Deutschland sondiert derweil. Noch-Landwirtschaftsminister Christian Schmidt (CSU) will bei Glyphosat noch fünf Jahre warten und die Anwendung nur auf “professionelle Nutzer” beschränken. Bei der bevorstehenden Abstimmung im Agrarrat empfiehlt er Deutschland Enthaltung. Enthaltung empfiehlt er auch bei der am 20. November anstehenden Abstimmung in Brüssel über die neue EU-Verordnung zum Bio-Landbau – und beruft sich ausdrücklich auf die Unterstützung der deutschen Bioverbände, des Deutschen Bauernverbands und der Länderagrarminister von den Grünen. Was bitte soll das?

Bio hat Konjunktur in Europa wie kein anderer Sektor der Landwirtschaft. Die Nachfrage der VerbrauchenInnen steigt exponentiell. Jeder Supermarkt und fast jeder noch so billige Discounter hat inzwischen ein volles Biosegment im Regal. In Deutschland steigt der Verbrauch um zehn Prozent pro Jahr, in Frankreich um 20 Prozent, in der EU um zehn Prozent. Gleichzeitig steigt der Anbau in der EU selbst aber nur um fünf Prozent pro Jahr. Da kann sich leicht Betrug einschleichen.

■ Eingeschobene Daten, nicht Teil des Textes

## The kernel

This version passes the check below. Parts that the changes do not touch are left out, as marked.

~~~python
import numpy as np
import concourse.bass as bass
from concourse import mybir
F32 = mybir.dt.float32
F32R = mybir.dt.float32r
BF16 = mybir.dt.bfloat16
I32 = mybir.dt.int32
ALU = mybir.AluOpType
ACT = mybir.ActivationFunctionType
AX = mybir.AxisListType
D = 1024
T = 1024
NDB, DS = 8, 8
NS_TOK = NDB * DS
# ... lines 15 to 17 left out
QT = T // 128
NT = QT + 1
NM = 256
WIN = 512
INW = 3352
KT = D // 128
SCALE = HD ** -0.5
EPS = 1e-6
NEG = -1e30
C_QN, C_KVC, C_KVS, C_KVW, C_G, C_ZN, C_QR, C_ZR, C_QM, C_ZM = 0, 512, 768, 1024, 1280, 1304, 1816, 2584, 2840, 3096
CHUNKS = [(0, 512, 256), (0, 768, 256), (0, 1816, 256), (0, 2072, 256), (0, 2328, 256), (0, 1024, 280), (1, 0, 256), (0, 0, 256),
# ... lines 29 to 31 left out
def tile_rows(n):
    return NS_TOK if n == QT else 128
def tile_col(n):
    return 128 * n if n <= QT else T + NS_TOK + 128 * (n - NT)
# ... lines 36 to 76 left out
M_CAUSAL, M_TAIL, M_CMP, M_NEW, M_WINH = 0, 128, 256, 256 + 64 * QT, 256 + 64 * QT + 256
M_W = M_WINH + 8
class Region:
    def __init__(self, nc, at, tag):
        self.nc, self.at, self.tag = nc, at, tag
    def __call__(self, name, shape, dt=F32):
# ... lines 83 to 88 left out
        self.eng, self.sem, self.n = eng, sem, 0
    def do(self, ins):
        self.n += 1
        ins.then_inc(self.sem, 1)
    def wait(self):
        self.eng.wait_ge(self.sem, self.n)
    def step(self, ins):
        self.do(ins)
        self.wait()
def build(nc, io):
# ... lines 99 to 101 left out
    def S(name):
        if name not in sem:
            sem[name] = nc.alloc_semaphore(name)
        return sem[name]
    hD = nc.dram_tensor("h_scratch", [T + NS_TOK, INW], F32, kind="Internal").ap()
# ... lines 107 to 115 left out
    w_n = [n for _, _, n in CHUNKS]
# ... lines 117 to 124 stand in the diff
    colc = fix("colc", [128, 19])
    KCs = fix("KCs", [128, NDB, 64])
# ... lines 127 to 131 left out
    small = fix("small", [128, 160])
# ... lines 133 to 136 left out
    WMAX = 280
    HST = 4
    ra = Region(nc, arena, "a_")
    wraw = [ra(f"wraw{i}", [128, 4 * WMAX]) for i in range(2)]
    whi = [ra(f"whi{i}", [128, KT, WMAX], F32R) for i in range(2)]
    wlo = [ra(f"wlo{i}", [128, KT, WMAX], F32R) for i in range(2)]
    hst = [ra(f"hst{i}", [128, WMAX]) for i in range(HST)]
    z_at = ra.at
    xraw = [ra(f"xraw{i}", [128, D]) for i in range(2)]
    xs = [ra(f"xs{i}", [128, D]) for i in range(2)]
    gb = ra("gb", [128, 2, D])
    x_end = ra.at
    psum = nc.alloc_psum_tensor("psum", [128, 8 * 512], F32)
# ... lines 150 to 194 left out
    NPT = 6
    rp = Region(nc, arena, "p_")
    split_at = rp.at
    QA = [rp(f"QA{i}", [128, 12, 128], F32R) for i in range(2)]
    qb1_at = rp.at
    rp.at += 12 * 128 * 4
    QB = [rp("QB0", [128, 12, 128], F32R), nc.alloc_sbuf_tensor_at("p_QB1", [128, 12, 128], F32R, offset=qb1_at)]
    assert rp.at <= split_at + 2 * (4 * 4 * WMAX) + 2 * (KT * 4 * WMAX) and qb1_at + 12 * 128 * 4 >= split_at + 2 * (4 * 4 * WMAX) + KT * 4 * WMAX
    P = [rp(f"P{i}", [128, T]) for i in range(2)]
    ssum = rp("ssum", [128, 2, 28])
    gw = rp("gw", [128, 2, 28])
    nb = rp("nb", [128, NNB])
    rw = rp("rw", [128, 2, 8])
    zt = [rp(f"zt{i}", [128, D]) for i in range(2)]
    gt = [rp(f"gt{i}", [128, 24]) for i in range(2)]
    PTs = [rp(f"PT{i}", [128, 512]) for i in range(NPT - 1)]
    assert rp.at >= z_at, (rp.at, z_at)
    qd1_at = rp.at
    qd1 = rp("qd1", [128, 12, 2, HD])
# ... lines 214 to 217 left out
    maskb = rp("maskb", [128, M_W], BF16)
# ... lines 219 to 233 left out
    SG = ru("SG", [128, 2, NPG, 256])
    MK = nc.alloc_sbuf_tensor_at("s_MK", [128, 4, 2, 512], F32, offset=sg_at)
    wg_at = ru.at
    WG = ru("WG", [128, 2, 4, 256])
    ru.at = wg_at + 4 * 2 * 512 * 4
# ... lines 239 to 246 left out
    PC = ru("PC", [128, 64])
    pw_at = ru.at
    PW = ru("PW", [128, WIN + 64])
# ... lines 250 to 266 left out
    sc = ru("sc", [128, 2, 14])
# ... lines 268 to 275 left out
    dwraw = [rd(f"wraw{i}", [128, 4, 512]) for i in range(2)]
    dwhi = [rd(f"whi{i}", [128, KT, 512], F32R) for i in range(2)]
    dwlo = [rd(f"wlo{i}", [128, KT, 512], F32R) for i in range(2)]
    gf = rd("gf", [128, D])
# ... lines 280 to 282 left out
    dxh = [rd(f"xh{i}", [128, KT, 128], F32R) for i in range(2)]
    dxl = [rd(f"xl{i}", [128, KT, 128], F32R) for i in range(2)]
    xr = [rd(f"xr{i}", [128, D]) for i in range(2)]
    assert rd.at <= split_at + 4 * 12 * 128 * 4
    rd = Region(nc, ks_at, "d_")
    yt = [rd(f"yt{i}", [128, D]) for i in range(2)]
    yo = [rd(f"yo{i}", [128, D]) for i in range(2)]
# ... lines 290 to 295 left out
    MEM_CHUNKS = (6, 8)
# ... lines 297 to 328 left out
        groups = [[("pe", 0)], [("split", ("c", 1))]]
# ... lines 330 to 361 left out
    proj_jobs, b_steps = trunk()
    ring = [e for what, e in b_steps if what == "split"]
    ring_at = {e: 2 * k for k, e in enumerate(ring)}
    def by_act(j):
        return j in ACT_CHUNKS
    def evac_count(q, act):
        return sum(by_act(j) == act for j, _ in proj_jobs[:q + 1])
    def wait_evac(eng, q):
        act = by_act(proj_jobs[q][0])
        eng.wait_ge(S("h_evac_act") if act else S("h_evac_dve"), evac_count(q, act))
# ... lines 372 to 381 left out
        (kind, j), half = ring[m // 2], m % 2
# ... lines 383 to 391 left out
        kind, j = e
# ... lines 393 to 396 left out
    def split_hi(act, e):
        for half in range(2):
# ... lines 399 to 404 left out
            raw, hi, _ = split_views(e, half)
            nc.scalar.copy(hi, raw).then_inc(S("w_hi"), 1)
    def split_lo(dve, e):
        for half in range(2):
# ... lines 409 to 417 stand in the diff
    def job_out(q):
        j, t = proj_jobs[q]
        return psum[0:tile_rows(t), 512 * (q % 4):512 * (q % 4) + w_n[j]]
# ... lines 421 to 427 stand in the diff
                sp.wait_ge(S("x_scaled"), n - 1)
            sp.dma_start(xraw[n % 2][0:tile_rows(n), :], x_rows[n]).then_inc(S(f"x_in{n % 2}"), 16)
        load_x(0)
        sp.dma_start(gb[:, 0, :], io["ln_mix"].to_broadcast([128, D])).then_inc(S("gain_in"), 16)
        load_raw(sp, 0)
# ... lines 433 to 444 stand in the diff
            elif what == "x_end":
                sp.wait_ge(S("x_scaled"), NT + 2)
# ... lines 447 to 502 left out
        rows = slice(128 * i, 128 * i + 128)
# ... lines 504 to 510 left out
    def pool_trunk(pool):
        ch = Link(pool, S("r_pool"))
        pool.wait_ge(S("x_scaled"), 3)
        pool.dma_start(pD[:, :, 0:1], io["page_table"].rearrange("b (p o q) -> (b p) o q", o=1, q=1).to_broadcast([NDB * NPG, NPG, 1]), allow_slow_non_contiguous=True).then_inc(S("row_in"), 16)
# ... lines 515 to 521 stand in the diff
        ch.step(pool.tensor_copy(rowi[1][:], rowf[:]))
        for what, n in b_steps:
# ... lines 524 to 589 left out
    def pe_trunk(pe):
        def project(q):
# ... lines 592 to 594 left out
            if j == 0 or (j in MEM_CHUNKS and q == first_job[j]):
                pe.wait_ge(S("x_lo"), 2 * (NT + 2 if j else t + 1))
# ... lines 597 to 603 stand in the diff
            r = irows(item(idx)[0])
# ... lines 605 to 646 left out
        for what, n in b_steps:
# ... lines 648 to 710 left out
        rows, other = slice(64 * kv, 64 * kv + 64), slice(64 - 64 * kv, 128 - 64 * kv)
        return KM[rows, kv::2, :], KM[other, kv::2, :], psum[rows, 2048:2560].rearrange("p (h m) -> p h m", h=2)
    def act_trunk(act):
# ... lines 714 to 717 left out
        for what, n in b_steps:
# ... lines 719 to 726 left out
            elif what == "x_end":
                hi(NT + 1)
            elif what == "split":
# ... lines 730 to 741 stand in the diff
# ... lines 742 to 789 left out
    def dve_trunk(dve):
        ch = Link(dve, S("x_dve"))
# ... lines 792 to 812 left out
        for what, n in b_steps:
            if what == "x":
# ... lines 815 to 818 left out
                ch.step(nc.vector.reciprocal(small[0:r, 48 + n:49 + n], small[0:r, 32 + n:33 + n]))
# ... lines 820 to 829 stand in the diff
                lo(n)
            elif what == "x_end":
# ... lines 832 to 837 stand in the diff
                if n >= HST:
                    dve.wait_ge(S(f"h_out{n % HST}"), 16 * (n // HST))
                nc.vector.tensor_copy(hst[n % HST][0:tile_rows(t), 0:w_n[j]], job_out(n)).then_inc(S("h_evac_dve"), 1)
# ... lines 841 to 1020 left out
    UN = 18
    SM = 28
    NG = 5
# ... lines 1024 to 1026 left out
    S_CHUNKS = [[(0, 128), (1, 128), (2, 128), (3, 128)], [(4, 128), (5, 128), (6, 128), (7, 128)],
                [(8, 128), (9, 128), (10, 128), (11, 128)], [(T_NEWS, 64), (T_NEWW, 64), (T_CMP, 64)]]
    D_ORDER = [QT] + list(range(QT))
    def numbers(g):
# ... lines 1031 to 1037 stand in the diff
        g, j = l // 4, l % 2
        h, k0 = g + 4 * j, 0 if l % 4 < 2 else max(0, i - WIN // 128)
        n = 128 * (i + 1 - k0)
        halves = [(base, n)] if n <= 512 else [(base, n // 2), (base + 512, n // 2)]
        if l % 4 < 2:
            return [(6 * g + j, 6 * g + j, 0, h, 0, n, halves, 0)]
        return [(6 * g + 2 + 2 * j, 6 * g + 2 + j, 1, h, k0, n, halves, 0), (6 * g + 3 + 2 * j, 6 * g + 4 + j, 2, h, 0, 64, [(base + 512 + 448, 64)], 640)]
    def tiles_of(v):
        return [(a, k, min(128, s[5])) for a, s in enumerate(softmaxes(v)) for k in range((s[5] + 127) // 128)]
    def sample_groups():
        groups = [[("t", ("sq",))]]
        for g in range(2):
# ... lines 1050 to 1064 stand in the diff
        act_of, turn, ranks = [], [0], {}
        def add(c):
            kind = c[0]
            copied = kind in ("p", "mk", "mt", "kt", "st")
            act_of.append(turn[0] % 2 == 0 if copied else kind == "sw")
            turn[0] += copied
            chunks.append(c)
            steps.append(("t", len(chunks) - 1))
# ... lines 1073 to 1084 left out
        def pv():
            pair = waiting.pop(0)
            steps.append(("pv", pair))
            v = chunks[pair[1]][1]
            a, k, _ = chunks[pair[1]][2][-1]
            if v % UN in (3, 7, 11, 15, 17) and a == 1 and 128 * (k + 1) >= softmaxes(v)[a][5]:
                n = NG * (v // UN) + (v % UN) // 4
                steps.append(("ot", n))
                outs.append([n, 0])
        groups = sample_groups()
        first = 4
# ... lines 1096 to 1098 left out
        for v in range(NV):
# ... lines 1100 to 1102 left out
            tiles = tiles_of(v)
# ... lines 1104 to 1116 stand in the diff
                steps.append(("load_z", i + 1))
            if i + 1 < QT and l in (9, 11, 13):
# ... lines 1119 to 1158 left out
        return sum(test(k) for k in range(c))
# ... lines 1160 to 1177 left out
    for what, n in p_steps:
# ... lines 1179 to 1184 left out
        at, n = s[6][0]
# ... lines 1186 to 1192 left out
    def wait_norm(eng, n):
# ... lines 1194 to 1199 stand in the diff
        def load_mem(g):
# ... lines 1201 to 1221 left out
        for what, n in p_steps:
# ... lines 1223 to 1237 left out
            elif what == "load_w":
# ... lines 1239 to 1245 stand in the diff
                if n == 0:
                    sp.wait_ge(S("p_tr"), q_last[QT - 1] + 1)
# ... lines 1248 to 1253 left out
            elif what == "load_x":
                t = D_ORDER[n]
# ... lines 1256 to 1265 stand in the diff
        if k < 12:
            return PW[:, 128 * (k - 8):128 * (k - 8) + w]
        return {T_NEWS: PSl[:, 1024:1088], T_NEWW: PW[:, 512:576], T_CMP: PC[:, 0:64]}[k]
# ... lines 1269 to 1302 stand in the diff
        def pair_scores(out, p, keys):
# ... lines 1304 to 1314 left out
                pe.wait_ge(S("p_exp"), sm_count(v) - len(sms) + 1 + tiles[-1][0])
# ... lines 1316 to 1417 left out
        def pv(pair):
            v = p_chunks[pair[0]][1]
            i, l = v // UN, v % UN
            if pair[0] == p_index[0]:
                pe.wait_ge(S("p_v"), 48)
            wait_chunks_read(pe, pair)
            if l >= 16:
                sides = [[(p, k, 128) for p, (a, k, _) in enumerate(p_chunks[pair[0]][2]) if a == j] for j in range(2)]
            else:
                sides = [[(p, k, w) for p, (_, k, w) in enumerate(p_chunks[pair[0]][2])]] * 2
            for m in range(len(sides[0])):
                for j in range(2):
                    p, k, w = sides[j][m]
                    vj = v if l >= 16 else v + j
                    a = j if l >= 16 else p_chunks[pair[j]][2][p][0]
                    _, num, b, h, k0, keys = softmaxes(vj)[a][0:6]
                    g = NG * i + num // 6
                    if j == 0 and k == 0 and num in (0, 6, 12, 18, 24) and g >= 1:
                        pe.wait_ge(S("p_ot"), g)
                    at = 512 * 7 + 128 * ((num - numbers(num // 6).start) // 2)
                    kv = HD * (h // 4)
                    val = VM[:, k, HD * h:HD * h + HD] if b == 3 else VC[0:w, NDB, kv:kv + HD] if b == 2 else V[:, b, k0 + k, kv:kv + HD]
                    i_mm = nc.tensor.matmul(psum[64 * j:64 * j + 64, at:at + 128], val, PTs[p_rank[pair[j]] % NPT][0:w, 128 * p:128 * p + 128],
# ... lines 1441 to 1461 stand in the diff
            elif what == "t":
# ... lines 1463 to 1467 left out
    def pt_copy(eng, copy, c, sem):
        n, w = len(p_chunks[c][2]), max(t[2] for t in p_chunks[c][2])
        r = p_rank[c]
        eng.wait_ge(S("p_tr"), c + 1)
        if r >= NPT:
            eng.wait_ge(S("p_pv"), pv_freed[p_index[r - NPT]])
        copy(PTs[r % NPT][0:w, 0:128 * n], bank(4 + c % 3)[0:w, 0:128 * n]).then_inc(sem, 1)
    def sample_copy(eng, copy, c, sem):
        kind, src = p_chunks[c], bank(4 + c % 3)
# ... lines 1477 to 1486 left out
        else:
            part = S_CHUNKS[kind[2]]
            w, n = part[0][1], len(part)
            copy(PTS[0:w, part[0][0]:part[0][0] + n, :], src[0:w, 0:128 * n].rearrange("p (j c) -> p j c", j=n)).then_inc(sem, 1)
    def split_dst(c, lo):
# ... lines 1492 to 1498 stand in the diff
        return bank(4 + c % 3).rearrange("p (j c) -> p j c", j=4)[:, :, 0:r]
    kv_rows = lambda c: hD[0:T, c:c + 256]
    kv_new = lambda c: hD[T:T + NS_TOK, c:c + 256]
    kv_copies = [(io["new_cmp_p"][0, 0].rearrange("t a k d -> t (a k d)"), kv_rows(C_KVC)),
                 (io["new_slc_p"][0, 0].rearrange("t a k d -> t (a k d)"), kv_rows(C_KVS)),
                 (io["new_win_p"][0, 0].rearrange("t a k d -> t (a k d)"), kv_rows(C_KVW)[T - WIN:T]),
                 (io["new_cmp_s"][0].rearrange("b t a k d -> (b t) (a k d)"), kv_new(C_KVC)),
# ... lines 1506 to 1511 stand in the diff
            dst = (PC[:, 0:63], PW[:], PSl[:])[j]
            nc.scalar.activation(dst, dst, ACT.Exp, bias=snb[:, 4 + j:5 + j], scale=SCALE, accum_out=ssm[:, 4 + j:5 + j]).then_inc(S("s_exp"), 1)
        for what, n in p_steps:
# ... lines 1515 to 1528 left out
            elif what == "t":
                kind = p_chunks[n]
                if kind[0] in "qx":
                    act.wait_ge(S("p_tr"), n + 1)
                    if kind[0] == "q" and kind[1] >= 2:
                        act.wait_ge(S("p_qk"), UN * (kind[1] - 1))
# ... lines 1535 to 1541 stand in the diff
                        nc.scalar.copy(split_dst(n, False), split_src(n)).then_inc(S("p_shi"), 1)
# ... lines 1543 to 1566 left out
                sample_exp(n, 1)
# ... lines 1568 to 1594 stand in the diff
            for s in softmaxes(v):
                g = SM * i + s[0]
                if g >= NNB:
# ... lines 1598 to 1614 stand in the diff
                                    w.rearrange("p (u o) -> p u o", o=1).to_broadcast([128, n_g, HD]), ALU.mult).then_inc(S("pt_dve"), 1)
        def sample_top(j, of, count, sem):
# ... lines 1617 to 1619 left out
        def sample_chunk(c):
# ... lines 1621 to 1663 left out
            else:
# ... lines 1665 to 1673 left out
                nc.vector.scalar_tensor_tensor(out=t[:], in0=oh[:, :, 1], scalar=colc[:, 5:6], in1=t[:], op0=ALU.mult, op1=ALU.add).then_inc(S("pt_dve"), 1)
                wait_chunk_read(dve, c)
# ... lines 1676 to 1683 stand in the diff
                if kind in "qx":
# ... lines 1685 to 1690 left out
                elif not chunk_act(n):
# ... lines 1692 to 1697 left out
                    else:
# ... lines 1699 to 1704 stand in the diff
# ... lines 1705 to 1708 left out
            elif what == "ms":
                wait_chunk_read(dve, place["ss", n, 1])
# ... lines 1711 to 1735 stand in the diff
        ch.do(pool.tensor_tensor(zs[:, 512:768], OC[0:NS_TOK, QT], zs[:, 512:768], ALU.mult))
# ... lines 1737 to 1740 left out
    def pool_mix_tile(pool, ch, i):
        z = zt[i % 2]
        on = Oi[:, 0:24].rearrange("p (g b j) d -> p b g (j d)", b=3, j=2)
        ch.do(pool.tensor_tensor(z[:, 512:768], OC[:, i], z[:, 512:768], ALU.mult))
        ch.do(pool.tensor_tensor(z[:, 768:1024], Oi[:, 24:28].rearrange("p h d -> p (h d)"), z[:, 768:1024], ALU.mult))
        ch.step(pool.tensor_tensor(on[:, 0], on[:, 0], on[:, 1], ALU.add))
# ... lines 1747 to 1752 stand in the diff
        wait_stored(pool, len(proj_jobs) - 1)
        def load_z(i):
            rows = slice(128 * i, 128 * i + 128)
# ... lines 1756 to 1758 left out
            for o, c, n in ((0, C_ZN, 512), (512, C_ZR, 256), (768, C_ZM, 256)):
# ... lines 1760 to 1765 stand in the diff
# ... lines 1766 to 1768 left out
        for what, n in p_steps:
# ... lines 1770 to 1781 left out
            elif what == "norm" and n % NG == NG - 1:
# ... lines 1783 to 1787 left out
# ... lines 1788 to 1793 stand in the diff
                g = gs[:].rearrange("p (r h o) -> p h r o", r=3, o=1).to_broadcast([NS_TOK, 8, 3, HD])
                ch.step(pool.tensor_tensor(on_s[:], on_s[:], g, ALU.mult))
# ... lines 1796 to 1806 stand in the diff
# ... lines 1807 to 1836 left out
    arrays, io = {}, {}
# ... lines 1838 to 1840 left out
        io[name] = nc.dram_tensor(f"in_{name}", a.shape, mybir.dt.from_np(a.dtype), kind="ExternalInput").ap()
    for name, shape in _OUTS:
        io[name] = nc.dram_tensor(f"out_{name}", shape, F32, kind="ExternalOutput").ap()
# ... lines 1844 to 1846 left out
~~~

Deshalb hat die Kommission schon 2013 einen Vorschlag für eine neue Bio-Verordnung gemacht, mit der das Risiko von Betrug vermindert werden soll und zahlreiche noch bestehende Ausnahmeregelungen, die konventionelle Praktiken und Substanzen erlauben, in Kürze auslaufen. Die Kommission schätzt, dass inzwischen mehr als die Hälfte der in der EU verkauften Bio-Lebensmittel aus Drittstaaten importiert werden, in denen es oft gar keine staatliche rechtliche Grundlage für Anbau und Kontrollen gibt.

Aus Deutschland kam nur Protest gegen die Bio-Verordnung

Gegen diesen neuen Gesetzesvorschlag sind vor allem die deutschen Bio-Verbände und mit ihnen die grünen Länder-Agrarminister von Anfang an Sturm gelaufen. Ihr zentrales Argument: Die vorgeschlagene Einführung von Grenzwerten für Pestizidrückstände in Bio-Lebensmitteln sei unfair gegenüber den Biobauern. Sie seien ja nicht verantwortlich, wenn der Nachbar spritzt und so Pestizide in Bioprodukte gelangten. Und ein Vorgehen von betroffenen Biobauern gegen ihre Chemie spritzenden Nachbarn führe zu "Krieg in den Dörfern". Die deutschen Bioverbände waren sich da auch immer einig mit dem deutschen Bauernverband. Der befürchtet aus Brüssel wie üblich zusätzlichen bürokratischen Aufwand und Überlastung der Bauern und Kontrolleure. Neue deutsche Allianzen?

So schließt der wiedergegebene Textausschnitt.